::: RECORDS FOR PROCESSING

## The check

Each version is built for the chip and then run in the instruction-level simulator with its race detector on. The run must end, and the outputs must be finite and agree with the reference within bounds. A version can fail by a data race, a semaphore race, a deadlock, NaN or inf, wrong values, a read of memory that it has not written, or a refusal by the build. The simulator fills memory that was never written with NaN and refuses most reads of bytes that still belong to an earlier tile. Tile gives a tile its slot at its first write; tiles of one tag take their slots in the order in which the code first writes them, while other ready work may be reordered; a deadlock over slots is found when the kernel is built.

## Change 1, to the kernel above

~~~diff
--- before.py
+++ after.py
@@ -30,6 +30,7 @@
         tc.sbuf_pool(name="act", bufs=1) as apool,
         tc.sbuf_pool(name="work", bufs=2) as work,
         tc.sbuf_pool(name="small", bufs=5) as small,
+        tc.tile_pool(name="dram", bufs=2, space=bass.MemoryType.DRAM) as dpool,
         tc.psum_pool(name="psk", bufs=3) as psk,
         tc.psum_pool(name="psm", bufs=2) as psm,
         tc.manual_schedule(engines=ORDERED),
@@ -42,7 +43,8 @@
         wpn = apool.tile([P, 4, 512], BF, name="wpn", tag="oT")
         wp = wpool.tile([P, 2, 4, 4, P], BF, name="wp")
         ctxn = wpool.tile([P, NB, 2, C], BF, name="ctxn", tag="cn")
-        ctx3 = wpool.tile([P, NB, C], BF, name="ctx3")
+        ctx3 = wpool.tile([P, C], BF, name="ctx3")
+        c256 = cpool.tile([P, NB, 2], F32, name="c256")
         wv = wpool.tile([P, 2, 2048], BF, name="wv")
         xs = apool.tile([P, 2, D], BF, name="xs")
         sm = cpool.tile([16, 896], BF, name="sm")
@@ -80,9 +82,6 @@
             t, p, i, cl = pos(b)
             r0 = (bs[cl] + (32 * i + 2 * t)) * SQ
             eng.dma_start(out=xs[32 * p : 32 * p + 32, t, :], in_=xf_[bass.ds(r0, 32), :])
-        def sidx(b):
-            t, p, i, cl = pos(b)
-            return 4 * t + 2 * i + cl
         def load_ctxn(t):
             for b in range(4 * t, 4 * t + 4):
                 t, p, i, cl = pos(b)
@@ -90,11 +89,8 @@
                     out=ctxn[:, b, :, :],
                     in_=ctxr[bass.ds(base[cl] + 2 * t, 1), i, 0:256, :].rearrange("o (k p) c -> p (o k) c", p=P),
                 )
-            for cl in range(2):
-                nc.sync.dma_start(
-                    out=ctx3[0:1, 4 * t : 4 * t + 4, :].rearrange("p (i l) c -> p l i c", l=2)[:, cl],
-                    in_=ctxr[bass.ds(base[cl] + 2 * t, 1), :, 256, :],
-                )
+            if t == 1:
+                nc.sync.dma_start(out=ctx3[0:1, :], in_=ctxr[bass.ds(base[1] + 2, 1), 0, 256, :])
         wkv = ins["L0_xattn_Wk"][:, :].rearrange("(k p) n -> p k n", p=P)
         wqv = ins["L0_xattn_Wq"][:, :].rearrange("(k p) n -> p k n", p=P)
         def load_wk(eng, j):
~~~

::::::
::: RECORDS FOR PROCESSING

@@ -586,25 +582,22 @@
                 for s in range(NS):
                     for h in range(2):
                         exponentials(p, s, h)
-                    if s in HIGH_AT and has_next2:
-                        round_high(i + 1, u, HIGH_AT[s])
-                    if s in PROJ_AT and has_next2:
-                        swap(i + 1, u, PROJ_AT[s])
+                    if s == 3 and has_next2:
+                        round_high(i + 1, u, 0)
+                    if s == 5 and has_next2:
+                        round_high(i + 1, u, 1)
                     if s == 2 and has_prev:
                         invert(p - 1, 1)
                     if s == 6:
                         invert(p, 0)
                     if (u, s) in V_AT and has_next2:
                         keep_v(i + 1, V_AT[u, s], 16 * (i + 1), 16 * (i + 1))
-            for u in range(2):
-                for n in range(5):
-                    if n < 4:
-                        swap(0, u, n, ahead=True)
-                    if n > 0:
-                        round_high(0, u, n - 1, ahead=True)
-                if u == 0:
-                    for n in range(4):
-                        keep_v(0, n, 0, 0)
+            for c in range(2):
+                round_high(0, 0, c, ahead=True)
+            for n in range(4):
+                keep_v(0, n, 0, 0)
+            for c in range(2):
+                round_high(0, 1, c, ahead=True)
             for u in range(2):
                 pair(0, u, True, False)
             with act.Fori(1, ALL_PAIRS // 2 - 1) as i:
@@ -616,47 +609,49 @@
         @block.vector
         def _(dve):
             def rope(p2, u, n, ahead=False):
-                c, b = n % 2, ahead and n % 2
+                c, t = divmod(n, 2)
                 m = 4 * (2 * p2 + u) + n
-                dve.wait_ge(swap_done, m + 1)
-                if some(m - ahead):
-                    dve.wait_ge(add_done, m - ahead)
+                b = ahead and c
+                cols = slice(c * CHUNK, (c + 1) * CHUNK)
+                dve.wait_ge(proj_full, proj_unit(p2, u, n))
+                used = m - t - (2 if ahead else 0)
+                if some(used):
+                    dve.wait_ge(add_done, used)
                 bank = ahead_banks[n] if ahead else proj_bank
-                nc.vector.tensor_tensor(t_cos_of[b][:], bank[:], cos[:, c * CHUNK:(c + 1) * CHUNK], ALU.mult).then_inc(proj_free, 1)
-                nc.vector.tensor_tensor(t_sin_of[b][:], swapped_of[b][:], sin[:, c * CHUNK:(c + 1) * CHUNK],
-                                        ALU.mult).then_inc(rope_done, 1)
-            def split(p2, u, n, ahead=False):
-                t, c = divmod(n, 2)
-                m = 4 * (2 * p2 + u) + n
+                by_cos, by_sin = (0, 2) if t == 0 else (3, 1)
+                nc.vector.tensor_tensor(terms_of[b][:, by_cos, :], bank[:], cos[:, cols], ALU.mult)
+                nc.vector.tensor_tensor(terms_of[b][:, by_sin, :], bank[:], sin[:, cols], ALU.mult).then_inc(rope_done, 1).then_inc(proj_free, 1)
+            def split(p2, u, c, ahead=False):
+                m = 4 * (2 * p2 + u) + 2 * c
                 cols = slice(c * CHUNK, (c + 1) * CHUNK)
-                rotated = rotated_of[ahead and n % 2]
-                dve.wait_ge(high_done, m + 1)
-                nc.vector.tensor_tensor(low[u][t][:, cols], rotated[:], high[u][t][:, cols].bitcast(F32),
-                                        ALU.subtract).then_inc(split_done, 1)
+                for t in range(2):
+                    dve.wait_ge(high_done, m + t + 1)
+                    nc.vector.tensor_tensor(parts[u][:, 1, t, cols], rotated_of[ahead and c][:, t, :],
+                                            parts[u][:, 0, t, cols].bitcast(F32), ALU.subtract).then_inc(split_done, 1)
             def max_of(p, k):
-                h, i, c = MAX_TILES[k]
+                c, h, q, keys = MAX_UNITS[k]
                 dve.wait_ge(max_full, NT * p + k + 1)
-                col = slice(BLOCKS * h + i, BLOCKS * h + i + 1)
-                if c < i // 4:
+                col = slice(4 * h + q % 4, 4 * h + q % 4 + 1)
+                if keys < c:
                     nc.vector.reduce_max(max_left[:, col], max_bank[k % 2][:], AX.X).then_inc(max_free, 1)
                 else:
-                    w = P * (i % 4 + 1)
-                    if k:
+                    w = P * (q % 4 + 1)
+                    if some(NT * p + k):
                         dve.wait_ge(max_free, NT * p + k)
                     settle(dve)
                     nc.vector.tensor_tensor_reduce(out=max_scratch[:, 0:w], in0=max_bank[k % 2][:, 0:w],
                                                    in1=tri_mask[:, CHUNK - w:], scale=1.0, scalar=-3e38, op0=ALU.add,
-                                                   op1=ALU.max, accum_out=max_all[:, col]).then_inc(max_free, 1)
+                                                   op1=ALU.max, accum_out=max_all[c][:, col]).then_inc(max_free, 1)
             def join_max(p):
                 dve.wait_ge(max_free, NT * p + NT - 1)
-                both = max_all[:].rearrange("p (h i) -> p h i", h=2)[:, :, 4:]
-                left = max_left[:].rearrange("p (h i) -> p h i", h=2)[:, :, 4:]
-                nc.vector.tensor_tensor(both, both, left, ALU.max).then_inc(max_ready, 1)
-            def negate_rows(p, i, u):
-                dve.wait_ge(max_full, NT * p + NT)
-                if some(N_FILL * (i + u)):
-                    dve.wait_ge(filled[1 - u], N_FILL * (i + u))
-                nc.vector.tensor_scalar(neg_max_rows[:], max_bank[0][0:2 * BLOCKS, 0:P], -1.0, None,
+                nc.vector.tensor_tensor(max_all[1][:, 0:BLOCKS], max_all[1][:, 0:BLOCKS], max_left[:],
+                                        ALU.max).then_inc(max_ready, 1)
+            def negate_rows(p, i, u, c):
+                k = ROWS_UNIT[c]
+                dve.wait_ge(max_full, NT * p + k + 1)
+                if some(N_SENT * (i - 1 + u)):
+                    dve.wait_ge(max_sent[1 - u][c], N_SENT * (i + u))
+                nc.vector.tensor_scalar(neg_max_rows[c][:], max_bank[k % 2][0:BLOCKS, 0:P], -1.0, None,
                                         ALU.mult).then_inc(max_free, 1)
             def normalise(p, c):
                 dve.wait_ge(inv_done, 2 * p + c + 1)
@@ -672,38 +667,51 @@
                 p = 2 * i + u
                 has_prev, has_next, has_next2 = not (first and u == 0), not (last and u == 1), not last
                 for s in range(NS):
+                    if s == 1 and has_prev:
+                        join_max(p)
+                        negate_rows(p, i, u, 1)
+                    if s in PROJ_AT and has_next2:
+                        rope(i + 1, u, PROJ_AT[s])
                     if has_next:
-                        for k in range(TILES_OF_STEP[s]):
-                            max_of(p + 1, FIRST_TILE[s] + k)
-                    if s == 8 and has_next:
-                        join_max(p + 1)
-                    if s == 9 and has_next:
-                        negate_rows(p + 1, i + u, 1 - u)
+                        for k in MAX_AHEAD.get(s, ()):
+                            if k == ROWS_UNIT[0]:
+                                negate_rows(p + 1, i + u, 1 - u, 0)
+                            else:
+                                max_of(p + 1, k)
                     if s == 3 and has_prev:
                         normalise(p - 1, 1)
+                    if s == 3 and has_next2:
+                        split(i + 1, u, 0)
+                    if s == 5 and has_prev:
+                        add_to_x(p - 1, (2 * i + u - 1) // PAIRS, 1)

::::::

- **ACTIVITY**: Set down, from the entries above, exactly the lines from the one with "invert(p, 0)" up to and including the one with "proj_unit(p2, u, n))", and no other lines.

- **REPLY**:
                         invert(p, 0)
                     if (u, s) in V_AT and has_next2:
                         keep_v(i + 1, V_AT[u, s], 16 * (i + 1), 16 * (i + 1))
-            for u in range(2):
-                for n in range(5):
-                    if n < 4:
-                        swap(0, u, n, ahead=True)
-                    if n > 0:
-                        round_high(0, u, n - 1, ahead=True)
-                if u == 0:
-                    for n in range(4):
-                        keep_v(0, n, 0, 0)
+            for c in range(2):
+                round_high(0, 0, c, ahead=True)
+            for n in range(4):
+                keep_v(0, n, 0, 0)
+            for c in range(2):
+                round_high(0, 1, c, ahead=True)
             for u in range(2):
                 pair(0, u, True, False)
             with act.Fori(1, ALL_PAIRS // 2 - 1) as i:
@@ -616,47 +609,49 @@
         @block.vector
         def _(dve):
             def rope(p2, u, n, ahead=False):
-                c, b = n % 2, ahead and n % 2
+                c, t = divmod(n, 2)
                 m = 4 * (2 * p2 + u) + n
-                dve.wait_ge(swap_done, m + 1)
-                if some(m - ahead):
-                    dve.wait_ge(add_done, m - ahead)
+                b = ahead and c
+                cols = slice(c * CHUNK, (c + 1) * CHUNK)
+                dve.wait_ge(proj_full, proj_unit(p2, u, n))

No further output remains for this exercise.